Post by Sheldrake » 11 Aug 2017, 00:24

maltesefalcon wrote:Faulting the US for not winning the war by end of 1994 is an insult to the tropps that fought in the west at the time. First of all the US was not the only combatant. There were troops from the UK, Commonwealth, Free French, Free Polish to name a few.
Second, although there was difficulty breaking out of the beach heads and bocage country, the result was a great depletion of Wehrmacht strength in the area. As a result the time was more than made up.
Many of the supply issues stemmed from the fact that the armies by close of 1944 were farther ahead than forseen. The winter weather also came into play, swelling streams, softening cross country terrain and in general making large scale offensive movements problematic.
Perhaps there was a Home by Christmas deadline (or any other deadlne) in the official war plan circa 1944. Does anyone have links to support that?
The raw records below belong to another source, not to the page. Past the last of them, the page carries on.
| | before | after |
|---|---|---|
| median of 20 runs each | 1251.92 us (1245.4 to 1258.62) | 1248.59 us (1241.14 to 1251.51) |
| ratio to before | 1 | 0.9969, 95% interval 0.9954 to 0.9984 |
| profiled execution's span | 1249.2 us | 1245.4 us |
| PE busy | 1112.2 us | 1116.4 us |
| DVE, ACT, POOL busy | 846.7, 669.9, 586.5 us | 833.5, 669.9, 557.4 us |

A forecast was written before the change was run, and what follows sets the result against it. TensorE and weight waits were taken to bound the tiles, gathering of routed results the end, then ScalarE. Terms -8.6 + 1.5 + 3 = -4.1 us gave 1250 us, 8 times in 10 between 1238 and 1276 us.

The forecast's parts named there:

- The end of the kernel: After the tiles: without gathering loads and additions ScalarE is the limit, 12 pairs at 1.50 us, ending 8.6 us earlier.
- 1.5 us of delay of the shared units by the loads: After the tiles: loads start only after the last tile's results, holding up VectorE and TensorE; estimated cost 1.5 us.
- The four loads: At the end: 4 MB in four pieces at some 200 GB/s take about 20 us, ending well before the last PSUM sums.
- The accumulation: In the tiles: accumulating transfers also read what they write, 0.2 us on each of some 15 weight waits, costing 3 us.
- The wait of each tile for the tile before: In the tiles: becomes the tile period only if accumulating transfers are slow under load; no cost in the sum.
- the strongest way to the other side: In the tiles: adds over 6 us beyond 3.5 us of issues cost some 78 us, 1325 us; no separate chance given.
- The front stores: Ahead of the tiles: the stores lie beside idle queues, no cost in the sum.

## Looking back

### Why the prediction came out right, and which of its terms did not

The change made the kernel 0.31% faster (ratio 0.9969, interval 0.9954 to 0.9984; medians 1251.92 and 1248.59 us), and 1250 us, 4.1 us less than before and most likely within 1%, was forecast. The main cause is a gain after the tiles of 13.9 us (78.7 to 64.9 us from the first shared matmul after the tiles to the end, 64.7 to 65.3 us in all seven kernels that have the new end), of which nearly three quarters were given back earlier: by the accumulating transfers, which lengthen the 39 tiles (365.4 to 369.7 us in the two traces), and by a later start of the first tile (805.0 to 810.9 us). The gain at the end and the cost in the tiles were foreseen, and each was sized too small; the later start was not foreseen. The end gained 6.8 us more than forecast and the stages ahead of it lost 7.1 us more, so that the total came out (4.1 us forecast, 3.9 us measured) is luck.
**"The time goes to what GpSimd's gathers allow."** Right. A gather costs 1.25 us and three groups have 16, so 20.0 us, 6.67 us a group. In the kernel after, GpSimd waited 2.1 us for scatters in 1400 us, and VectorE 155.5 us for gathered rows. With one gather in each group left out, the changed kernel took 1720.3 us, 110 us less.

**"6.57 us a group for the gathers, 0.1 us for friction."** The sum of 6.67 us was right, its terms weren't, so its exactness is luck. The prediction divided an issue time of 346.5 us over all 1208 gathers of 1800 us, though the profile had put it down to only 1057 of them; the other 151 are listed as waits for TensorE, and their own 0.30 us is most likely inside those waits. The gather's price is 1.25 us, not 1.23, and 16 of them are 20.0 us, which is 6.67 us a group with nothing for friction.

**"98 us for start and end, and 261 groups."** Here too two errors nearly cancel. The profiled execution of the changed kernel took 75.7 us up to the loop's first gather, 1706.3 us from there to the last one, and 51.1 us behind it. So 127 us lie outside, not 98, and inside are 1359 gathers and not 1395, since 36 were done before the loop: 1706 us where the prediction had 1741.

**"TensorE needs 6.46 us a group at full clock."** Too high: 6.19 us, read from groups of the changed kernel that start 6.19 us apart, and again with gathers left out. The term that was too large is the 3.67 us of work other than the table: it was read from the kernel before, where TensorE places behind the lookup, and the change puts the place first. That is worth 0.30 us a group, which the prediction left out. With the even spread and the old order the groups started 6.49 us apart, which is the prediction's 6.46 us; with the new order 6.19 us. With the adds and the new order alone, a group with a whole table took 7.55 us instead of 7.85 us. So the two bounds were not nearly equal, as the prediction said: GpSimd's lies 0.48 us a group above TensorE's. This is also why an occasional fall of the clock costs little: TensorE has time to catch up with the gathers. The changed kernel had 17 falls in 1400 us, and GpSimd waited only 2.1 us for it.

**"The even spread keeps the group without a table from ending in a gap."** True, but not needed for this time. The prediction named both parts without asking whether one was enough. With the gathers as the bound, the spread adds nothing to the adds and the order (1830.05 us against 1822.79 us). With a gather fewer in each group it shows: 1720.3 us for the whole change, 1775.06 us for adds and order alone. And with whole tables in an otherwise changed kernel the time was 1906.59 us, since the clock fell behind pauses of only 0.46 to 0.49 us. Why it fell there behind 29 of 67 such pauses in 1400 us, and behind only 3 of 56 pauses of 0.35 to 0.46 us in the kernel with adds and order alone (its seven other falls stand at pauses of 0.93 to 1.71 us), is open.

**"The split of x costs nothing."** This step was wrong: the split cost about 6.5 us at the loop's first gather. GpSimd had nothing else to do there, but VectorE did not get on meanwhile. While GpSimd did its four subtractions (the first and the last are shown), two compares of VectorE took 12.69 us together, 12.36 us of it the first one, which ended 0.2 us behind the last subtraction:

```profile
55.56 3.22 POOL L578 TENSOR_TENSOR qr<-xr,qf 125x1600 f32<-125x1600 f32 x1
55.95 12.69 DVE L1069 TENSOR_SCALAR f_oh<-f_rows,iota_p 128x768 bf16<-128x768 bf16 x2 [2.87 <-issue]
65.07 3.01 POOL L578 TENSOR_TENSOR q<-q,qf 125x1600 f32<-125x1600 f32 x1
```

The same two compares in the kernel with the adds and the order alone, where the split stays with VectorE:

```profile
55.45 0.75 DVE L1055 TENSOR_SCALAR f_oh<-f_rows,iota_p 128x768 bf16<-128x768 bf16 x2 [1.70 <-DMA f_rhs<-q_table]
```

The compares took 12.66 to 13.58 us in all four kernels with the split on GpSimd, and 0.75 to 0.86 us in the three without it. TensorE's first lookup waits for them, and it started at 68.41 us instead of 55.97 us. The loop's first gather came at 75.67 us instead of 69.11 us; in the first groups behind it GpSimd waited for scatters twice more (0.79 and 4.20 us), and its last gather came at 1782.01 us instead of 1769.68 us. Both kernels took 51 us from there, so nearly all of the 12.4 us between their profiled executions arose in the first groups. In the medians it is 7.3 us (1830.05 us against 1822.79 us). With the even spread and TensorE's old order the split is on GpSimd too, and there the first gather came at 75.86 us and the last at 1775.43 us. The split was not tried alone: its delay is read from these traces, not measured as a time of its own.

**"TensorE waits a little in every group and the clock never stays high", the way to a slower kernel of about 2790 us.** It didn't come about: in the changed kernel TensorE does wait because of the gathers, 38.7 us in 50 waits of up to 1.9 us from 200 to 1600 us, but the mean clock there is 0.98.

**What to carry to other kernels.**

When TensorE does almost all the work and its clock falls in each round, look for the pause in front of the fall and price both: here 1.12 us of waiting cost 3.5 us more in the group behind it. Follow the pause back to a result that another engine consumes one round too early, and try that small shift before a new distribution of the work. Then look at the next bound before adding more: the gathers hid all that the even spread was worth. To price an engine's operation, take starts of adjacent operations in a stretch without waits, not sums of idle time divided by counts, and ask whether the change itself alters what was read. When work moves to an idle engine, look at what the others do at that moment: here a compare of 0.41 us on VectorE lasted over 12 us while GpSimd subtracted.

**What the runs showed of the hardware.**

No insult intended to anyone who served, as my father did, in the liberation of Europe in 1944-45. I am challenging the complacent assumption that the Anglo -American strategy was optimum - apart from egotistic spats by Montgomery and Patton. There is a German analysis which looks at the German withdrawal and argues that the allies allowed the Germans to slip away. "Ruckzug: The German Retreat from France, 1944 by Joachim Ludewig"
https://www.amazon.co.uk/Ruckzug-German ... 081314079X

Alanbrooke was underwhelmed by Eisenhower's strategic thinking.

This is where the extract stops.